Cini, Emilio Casarini, e Angelo Rossi (studente di musica e in seguito compositore) avrebbero composto insieme il testo durante un turno di guardia, scrivendo la musica sulla carta da pacchi. Diventerà uno dei canti partigiani più diffusi durante la guerra. Uno dei suoi autori, Cini, morirà nel 1944, dopo essere stato arrestato e condannato a morte, ma non prima di aver dichiarato: "Sono un ufficiale della scuola italiana e non sarà mai che io mi arrenda al nemico".

“La Brigata Garibaldi”

“Abbiam la giovinezza in cuor

Simbolo di vittoria

Marciamo sempre forte

E siamo pieni di gloria”

Secondo le testimonianze il canto fu composto da partigiani reggiani a Castagneto di Ramiseto, nella primavera del 1944. La struttura rimanda alla marcia, mentre il testo celebra la lotta antifascista e la libertà.

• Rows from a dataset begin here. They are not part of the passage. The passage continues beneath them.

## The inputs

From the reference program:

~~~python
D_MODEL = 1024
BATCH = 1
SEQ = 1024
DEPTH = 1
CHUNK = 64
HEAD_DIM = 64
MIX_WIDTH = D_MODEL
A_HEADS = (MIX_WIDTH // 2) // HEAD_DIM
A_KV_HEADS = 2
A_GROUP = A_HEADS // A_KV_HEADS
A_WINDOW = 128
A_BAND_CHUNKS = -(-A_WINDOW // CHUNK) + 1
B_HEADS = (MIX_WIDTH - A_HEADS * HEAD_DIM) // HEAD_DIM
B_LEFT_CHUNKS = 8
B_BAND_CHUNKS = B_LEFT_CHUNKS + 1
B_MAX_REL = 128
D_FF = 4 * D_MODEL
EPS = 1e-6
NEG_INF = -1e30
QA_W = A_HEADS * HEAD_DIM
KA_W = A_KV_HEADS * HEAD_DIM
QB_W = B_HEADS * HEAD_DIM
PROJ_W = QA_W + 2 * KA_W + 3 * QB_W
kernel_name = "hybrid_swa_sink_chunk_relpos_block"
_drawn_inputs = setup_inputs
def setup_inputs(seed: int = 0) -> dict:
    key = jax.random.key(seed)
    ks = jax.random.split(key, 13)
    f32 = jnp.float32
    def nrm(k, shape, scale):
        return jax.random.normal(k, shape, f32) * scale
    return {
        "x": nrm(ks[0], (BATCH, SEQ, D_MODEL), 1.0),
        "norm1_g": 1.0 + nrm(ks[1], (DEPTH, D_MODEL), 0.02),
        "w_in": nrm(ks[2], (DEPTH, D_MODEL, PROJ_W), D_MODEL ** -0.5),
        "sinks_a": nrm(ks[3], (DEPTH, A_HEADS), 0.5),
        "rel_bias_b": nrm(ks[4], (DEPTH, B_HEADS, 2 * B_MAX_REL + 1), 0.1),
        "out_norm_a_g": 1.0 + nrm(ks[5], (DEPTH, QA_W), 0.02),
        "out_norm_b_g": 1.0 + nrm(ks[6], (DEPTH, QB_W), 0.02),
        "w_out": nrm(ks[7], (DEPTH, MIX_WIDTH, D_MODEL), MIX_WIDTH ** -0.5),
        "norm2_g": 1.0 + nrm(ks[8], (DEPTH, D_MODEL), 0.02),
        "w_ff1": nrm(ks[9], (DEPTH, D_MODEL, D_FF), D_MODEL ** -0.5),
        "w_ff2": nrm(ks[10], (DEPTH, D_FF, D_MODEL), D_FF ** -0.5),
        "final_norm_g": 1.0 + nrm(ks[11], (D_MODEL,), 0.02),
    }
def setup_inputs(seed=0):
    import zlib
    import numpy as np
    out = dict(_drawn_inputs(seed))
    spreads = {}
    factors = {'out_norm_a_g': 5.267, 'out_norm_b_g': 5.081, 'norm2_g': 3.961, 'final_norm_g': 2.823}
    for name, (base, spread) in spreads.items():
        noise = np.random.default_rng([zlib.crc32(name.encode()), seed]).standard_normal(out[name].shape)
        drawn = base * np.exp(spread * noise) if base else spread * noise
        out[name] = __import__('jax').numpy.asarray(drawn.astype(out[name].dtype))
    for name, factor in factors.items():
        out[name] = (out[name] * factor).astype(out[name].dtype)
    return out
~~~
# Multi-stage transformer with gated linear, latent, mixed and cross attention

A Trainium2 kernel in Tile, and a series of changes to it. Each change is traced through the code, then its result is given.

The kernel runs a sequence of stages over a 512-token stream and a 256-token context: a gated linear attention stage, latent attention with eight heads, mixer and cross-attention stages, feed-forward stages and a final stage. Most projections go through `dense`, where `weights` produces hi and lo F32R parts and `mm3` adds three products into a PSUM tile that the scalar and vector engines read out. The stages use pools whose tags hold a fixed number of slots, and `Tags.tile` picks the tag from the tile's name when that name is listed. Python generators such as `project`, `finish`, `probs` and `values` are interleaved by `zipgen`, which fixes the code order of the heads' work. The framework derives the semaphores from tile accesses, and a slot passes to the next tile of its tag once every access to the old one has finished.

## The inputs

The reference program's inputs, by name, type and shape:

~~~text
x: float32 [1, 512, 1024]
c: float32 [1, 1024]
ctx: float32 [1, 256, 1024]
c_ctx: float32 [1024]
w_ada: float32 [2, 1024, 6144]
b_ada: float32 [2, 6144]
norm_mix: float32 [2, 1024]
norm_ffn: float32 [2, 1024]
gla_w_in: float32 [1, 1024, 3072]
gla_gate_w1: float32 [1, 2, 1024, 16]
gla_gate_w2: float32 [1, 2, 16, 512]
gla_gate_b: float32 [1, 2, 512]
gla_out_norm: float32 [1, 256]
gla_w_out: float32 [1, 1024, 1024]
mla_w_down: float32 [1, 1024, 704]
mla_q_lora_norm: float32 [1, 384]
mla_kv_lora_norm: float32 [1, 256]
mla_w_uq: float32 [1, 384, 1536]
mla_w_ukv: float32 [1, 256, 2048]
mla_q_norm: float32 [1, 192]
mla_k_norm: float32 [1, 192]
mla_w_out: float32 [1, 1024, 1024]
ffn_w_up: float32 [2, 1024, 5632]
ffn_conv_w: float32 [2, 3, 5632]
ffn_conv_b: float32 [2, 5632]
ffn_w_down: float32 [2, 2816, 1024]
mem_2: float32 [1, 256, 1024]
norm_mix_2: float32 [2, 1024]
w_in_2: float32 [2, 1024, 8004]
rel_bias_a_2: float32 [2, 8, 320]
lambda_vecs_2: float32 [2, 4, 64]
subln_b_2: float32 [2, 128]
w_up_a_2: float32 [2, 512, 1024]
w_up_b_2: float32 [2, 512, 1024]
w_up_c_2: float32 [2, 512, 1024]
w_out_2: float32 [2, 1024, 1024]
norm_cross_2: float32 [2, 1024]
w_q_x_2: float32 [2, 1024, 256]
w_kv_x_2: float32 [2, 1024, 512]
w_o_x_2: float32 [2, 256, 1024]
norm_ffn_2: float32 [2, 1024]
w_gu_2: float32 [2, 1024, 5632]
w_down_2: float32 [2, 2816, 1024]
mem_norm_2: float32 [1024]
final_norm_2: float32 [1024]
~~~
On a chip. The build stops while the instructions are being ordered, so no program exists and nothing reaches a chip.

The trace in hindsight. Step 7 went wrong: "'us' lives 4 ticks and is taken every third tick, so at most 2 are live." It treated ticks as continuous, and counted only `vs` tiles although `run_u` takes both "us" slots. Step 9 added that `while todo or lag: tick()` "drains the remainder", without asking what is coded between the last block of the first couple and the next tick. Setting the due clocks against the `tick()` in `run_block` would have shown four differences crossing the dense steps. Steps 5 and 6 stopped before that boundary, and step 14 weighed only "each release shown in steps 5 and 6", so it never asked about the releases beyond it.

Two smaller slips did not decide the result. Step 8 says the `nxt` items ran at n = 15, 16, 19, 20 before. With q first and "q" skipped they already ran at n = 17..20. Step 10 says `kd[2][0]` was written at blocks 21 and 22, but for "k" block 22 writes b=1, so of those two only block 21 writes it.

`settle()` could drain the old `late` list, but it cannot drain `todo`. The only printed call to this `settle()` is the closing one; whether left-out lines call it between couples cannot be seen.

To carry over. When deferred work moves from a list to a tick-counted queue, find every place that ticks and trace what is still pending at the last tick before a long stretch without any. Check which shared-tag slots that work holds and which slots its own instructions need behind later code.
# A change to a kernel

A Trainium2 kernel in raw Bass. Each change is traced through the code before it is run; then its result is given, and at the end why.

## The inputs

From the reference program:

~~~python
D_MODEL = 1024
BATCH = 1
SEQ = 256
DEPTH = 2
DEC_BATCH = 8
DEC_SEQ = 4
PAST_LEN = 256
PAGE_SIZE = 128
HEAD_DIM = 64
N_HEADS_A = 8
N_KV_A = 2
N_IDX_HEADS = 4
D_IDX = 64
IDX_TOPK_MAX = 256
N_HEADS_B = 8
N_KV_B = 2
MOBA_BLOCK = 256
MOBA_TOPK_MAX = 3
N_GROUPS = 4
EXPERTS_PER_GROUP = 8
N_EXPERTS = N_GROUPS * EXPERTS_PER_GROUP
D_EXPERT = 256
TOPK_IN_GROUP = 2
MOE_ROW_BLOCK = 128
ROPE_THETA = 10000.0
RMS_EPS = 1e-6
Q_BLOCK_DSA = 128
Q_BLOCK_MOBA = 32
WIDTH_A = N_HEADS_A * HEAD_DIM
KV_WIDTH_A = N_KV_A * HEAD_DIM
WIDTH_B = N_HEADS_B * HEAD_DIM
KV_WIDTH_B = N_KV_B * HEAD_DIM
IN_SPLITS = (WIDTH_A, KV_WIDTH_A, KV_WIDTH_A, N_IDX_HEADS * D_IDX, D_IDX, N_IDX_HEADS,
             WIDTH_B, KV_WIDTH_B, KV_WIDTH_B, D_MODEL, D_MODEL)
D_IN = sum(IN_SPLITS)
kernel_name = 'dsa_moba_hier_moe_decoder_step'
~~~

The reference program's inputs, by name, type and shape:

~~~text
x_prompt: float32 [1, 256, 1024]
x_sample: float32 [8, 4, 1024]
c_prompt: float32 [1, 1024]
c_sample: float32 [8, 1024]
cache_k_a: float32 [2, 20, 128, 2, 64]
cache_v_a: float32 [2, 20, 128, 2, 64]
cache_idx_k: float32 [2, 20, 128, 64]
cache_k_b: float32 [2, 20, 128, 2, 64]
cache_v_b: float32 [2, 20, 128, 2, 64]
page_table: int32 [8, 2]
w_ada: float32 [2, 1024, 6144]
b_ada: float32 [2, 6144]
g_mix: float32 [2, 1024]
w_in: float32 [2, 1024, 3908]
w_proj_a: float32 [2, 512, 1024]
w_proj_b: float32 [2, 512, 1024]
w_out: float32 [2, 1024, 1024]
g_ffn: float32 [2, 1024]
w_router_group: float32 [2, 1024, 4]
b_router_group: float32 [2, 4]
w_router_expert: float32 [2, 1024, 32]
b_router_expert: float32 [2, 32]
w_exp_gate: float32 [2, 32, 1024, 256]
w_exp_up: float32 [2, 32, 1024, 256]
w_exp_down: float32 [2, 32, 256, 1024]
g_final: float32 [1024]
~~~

Una delle versioni più famose è l’interpretazione della cantante Giovanna Daffini, accompagnata dal violino di Vittorio Carpi. Fin da giovanissima cantante ambulante e mondina, Giovanna Daffini insieme al marito violinista, Vittorio Carpi, trasmise il patrimonio appreso in gioventù. Nel dopoguerra entrò come cantante professionista nel gruppo del Nuovo Canzoniere Italiano, creato nel 1962.

"Pietà l’è morta"

“Tedeschi traditori, l'alpino è morto

ma un altro combattente oggi è risorto.

ma un altro combattente oggi è risorto”

Celebre canto della Resistenza italiana, il testo di “Pietà l’è morta” fu scritto da Nuto Revelli nella primavera del 1944. La melodia riprende un canto militare preesistente: “Sul ponte di Perati”, canto degli alpini della Brigata Julia, utilizzato durante la campagna di Grecia del 1940-41.​

Revelli, ufficiale degli alpini nella Divisione Tridentina e successivamente comandante partigiano nelle formazioni di Giustizia e Libertà nel cuneese, compose il testo durante la sua attività partigiana nel Vallone dell'Arma a Demonte. Il brano esprime la rabbia e il dolore per i compagni caduti e per il tradimento subito durante la ritirata di Russia.